TASK DIRECTIONS:
Type out all the data below, word for word.

PROVIDED RECORDS:
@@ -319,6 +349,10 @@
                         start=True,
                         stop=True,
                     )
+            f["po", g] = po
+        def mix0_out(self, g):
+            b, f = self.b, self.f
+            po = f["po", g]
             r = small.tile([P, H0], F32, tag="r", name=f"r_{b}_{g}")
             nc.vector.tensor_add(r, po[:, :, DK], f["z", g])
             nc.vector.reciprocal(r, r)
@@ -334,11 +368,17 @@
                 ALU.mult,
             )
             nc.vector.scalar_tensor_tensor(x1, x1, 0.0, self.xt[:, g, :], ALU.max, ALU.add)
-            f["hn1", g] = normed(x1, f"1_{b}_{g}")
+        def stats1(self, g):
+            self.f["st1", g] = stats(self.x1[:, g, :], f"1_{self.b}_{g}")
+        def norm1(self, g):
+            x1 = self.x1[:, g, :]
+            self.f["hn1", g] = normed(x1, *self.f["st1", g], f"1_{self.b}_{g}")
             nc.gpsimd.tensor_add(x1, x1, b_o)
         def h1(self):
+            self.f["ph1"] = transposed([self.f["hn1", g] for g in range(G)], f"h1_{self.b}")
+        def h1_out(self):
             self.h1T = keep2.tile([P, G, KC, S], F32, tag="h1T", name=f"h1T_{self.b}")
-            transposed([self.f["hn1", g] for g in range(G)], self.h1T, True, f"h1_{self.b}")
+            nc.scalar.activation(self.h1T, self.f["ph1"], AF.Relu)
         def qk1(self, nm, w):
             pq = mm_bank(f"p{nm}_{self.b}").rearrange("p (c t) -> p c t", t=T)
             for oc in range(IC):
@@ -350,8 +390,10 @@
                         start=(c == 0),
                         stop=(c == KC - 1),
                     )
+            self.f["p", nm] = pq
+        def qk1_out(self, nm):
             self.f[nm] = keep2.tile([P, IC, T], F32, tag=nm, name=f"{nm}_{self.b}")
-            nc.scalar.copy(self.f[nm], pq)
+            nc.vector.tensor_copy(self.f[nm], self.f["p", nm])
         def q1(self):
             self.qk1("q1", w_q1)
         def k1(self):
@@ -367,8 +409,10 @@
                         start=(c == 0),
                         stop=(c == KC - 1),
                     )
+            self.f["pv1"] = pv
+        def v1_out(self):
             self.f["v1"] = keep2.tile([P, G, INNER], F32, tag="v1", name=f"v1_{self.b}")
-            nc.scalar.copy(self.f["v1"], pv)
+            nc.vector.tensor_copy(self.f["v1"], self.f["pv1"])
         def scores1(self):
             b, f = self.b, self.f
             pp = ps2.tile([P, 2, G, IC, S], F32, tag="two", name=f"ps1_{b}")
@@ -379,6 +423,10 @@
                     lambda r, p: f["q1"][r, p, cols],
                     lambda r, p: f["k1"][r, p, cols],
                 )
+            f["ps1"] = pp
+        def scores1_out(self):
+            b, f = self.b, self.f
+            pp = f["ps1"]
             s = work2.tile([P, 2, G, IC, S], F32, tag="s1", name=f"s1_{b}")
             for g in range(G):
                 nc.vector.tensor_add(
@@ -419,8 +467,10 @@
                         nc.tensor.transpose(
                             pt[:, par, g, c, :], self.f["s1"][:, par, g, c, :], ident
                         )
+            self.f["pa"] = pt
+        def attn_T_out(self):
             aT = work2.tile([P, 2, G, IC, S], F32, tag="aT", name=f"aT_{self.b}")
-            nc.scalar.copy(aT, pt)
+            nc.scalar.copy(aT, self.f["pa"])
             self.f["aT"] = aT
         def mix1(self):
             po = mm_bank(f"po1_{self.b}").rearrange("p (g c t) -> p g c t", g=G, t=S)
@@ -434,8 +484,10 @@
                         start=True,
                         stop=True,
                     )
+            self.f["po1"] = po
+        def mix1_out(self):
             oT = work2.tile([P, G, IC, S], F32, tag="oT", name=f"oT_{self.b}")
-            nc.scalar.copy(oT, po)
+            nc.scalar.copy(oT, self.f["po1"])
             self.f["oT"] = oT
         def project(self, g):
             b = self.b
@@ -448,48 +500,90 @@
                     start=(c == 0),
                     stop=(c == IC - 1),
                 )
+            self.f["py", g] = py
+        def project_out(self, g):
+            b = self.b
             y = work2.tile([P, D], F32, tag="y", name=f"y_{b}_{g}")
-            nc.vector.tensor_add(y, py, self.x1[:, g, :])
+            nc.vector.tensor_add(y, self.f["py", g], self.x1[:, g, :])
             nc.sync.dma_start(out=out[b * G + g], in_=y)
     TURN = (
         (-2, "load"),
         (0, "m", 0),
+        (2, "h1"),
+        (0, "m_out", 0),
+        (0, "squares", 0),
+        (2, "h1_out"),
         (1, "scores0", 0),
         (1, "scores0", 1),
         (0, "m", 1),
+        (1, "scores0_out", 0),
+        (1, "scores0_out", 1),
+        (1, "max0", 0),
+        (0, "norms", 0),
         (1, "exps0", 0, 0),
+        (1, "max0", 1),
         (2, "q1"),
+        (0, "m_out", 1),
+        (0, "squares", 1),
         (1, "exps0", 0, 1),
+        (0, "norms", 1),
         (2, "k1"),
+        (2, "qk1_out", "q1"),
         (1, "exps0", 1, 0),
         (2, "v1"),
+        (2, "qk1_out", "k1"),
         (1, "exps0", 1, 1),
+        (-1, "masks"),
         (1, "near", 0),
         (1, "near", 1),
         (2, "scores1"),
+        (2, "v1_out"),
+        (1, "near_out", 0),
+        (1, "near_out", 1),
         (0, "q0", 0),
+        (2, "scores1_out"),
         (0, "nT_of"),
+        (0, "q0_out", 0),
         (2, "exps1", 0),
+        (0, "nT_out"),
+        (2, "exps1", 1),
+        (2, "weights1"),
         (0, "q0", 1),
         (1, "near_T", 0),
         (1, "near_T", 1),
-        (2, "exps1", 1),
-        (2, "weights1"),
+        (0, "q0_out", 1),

YOUR RESPONSE:
@@ -319,6 +349,10 @@
                         start=True,
                         stop=True,
                     )
+            f["po", g] = po
+        def mix0_out(self, g):
+            b, f = self.b, self.f
+            po = f["po", g]
             r = small.tile([P, H0], F32, tag="r", name=f"r_{b}_{g}")
             nc.vector.tensor_add(r, po[:, :, DK], f["z", g])
             nc.vector.reciprocal(r, r)
@@ -334,11 +368,17 @@
                 ALU.mult,
             )
             nc.vector.scalar_tensor_tensor(x1, x1, 0.0, self.xt[:, g, :], ALU.max, ALU.add)
-            f["hn1", g] = normed(x1, f"1_{b}_{g}")
+        def stats1(self, g):
+            self.f["st1", g] = stats(self.x1[:, g, :], f"1_{self.b}_{g}")
+        def norm1(self, g):
+            x1 = self.x1[:, g, :]
+            self.f["hn1", g] = normed(x1, *self.f["st1", g], f"1_{self.b}_{g}")
             nc.gpsimd.tensor_add(x1, x1, b_o)
         def h1(self):
+            self.f["ph1"] = transposed([self.f["hn1", g] for g in range(G)], f"h1_{self.b}")
+        def h1_out(self):
             self.h1T = keep2.tile([P, G, KC, S], F32, tag="h1T", name=f"h1T_{self.b}")
-            transposed([self.f["hn1", g] for g in range(G)], self.h1T, True, f"h1_{self.b}")
+            nc.scalar.activation(self.h1T, self.f["ph1"], AF.Relu)
         def qk1(self, nm, w):
             pq = mm_bank(f"p{nm}_{self.b}").rearrange("p (c t) -> p c t", t=T)
             for oc in range(IC):
@@ -350,8 +390,10 @@
                         start=(c == 0),
                         stop=(c == KC - 1),
                     )
+            self.f["p", nm] = pq
+        def qk1_out(self, nm):
             self.f[nm] = keep2.tile([P, IC, T], F32, tag=nm, name=f"{nm}_{self.b}")
-            nc.scalar.copy(self.f[nm], pq)
+            nc.vector.tensor_copy(self.f[nm], self.f["p", nm])
         def q1(self):
             self.qk1("q1", w_q1)
         def k1(self):
@@ -367,8 +409,10 @@
                         start=(c == 0),
                         stop=(c == KC - 1),
                     )
+            self.f["pv1"] = pv
+        def v1_out(self):
             self.f["v1"] = keep2.tile([P, G, INNER], F32, tag="v1", name=f"v1_{self.b}")
-            nc.scalar.copy(self.f["v1"], pv)
+            nc.vector.tensor_copy(self.f["v1"], self.f["pv1"])
         def scores1(self):
             b, f = self.b, self.f
             pp = ps2.tile([P, 2, G, IC, S], F32, tag="two", name=f"ps1_{b}")
@@ -379,6 +423,10 @@
                     lambda r, p: f["q1"][r, p, cols],
                     lambda r, p: f["k1"][r, p, cols],
                 )
+            f["ps1"] = pp
+        def scores1_out(self):
+            b, f = self.b, self.f
+            pp = f["ps1"]
             s = work2.tile([P, 2, G, IC, S], F32, tag="s1", name=f"s1_{b}")
             for g in range(G):
                 nc.vector.tensor_add(
@@ -419,8 +467,10 @@
                         nc.tensor.transpose(
                             pt[:, par, g, c, :], self.f["s1"][:, par, g, c, :], ident
                         )
+            self.f["pa"] = pt
+        def attn_T_out(self):
             aT = work2.tile([P, 2, G, IC, S], F32, tag="aT", name=f"aT_{self.b}")
-            nc.scalar.copy(aT, pt)
+            nc.scalar.copy(aT, self.f["pa"])
             self.f["aT"] = aT
         def mix1(self):
             po = mm_bank(f"po1_{self.b}").rearrange("p (g c t) -> p g c t", g=G, t=S)
@@ -434,8 +484,10 @@
                         start=True,
                         stop=True,
                     )
+            self.f["po1"] = po
+        def mix1_out(self):
             oT = work2.tile([P, G, IC, S], F32, tag="oT", name=f"oT_{self.b}")
-            nc.scalar.copy(oT, po)
+            nc.scalar.copy(oT, self.f["po1"])
             self.f["oT"] = oT
         def project(self, g):
             b = self.b
@@ -448,48 +500,90 @@
                     start=(c == 0),
                     stop=(c == IC - 1),
                 )
+            self.f["py", g] = py
+        def project_out(self, g):
+            b = self.b
             y = work2.tile([P, D], F32, tag="y", name=f"y_{b}_{g}")
-            nc.vector.tensor_add(y, py, self.x1[:, g, :])
+            nc.vector.tensor_add(y, self.f["py", g], self.x1[:, g, :])
             nc.sync.dma_start(out=out[b * G + g], in_=y)
     TURN = (
         (-2, "load"),
         (0, "m", 0),
+        (2, "h1"),
+        (0, "m_out", 0),
+        (0, "squares", 0),
+        (2, "h1_out"),
         (1, "scores0", 0),
         (1, "scores0", 1),
         (0, "m", 1),
+        (1, "scores0_out", 0),
+        (1, "scores0_out", 1),
+        (1, "max0", 0),
+        (0, "norms", 0),
         (1, "exps0", 0, 0),
+        (1, "max0", 1),
         (2, "q1"),
+        (0, "m_out", 1),
+        (0, "squares", 1),
         (1, "exps0", 0, 1),
+        (0, "norms", 1),
         (2, "k1"),
+        (2, "qk1_out", "q1"),
         (1, "exps0", 1, 0),
         (2, "v1"),
+        (2, "qk1_out", "k1"),
         (1, "exps0", 1, 1),
+        (-1, "masks"),
         (1, "near", 0),
         (1, "near", 1),
         (2, "scores1"),
+        (2, "v1_out"),
+        (1, "near_out", 0),
+        (1, "near_out", 1),
         (0, "q0", 0),
+        (2, "scores1_out"),
         (0, "nT_of"),
+        (0, "q0_out", 0),
         (2, "exps1", 0),
+        (0, "nT_out"),
+        (2, "exps1", 1),
+        (2, "weights1"),
         (0, "q0", 1),
         (1, "near_T", 0),
         (1, "near_T", 1),
-        (2, "exps1", 1),
-        (2, "weights1"),
+        (0, "q0_out", 1),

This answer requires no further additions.